Please return the lines of the data that contain "detector".

Records excerpted from a collection
■ ■ ■ ■ ■ ■ ■

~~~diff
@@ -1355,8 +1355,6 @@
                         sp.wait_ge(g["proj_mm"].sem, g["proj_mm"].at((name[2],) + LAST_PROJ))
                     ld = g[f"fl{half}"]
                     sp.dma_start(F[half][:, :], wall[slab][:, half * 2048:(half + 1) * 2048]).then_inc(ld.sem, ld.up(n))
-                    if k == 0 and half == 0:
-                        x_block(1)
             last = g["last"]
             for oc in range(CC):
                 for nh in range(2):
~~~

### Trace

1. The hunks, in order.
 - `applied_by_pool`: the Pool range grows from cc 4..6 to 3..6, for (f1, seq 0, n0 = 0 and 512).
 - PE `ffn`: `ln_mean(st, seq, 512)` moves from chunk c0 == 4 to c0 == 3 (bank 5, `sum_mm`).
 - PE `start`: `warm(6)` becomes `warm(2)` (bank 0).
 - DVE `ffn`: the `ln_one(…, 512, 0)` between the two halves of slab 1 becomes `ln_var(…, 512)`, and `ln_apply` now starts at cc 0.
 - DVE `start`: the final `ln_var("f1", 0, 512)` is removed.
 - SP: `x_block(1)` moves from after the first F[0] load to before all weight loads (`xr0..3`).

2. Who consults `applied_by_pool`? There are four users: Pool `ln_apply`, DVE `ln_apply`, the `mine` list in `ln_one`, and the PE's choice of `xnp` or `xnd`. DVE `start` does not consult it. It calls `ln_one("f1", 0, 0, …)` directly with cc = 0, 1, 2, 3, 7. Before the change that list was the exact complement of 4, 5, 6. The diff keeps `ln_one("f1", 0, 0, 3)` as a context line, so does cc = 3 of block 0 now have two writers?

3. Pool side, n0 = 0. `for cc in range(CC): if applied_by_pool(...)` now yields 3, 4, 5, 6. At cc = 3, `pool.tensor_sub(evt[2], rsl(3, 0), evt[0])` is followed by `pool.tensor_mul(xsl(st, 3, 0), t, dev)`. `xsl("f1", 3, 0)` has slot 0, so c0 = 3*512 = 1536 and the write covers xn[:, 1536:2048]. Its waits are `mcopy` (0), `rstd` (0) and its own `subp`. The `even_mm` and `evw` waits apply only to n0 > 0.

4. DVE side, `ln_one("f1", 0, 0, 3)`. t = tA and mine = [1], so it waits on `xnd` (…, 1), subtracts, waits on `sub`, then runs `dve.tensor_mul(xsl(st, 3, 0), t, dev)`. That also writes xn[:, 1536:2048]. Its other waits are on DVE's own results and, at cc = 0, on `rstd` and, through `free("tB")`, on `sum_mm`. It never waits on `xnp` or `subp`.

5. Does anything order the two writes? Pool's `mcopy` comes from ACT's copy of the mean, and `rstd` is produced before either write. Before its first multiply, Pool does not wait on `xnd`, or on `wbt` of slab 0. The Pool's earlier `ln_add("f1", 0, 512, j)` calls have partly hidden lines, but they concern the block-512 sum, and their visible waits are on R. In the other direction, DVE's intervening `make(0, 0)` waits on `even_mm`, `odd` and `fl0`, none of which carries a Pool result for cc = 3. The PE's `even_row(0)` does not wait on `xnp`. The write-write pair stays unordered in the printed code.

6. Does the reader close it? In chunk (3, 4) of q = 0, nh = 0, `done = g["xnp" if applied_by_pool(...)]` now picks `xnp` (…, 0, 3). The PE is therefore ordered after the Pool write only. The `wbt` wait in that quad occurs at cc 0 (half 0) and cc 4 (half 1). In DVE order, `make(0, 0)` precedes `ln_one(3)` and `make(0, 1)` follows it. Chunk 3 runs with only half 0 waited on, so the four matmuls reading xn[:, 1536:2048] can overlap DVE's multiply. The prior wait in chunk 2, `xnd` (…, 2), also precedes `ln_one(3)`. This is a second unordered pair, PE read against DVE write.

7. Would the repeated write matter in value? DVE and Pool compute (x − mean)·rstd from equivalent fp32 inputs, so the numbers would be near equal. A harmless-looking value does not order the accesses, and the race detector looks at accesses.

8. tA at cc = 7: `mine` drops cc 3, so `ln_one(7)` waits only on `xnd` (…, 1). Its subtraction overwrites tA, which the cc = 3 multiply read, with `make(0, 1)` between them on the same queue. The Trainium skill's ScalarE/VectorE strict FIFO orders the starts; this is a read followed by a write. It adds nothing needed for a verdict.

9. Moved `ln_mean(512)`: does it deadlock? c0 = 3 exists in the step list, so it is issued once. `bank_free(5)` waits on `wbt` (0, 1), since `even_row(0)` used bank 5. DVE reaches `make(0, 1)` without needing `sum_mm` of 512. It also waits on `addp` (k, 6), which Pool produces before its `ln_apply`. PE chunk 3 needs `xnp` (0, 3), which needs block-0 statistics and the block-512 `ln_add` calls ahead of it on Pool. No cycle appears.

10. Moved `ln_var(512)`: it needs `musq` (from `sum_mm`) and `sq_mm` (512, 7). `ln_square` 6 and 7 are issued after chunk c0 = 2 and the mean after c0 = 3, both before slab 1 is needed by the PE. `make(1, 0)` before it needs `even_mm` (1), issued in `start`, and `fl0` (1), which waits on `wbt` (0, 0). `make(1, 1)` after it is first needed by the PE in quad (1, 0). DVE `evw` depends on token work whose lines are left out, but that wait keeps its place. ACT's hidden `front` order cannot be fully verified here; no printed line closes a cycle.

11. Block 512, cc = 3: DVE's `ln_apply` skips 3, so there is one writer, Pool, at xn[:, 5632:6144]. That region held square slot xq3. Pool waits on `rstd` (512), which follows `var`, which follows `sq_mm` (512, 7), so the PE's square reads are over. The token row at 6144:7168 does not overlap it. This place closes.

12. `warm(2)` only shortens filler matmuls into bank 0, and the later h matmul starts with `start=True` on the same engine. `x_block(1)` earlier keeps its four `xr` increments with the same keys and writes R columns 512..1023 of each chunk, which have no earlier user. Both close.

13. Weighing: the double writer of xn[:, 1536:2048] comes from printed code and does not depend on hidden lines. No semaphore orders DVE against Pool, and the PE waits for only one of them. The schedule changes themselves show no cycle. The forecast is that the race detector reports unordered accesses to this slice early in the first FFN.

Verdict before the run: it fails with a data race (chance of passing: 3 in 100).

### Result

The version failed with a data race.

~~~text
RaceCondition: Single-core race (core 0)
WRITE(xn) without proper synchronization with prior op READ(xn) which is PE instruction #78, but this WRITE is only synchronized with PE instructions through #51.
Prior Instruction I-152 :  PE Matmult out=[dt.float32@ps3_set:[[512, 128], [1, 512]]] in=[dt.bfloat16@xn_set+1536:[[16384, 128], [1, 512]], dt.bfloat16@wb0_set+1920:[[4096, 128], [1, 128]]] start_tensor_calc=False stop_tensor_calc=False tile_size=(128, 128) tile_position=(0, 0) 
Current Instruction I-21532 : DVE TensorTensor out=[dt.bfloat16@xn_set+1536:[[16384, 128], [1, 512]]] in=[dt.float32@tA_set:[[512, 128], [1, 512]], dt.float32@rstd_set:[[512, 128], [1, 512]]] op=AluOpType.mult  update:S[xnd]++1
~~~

■ ■ ■ ■ ■ ■ ■

> [OUTPUT]
7. Would the repeated write matter in value? DVE and Pool compute (x − mean)·rstd from equivalent fp32 inputs, so the numbers would be near equal. A harmless-looking value does not order the accesses, and the race detector looks at accesses.
13. Weighing: the double writer of xn[:, 1536:2048] comes from printed code and does not depend on hidden lines. No semaphore orders DVE against Pool, and the PE waits for only one of them. The schedule changes themselves show no cycle. The forecast is that the race detector reports unordered accesses to this slice early in the first FFN.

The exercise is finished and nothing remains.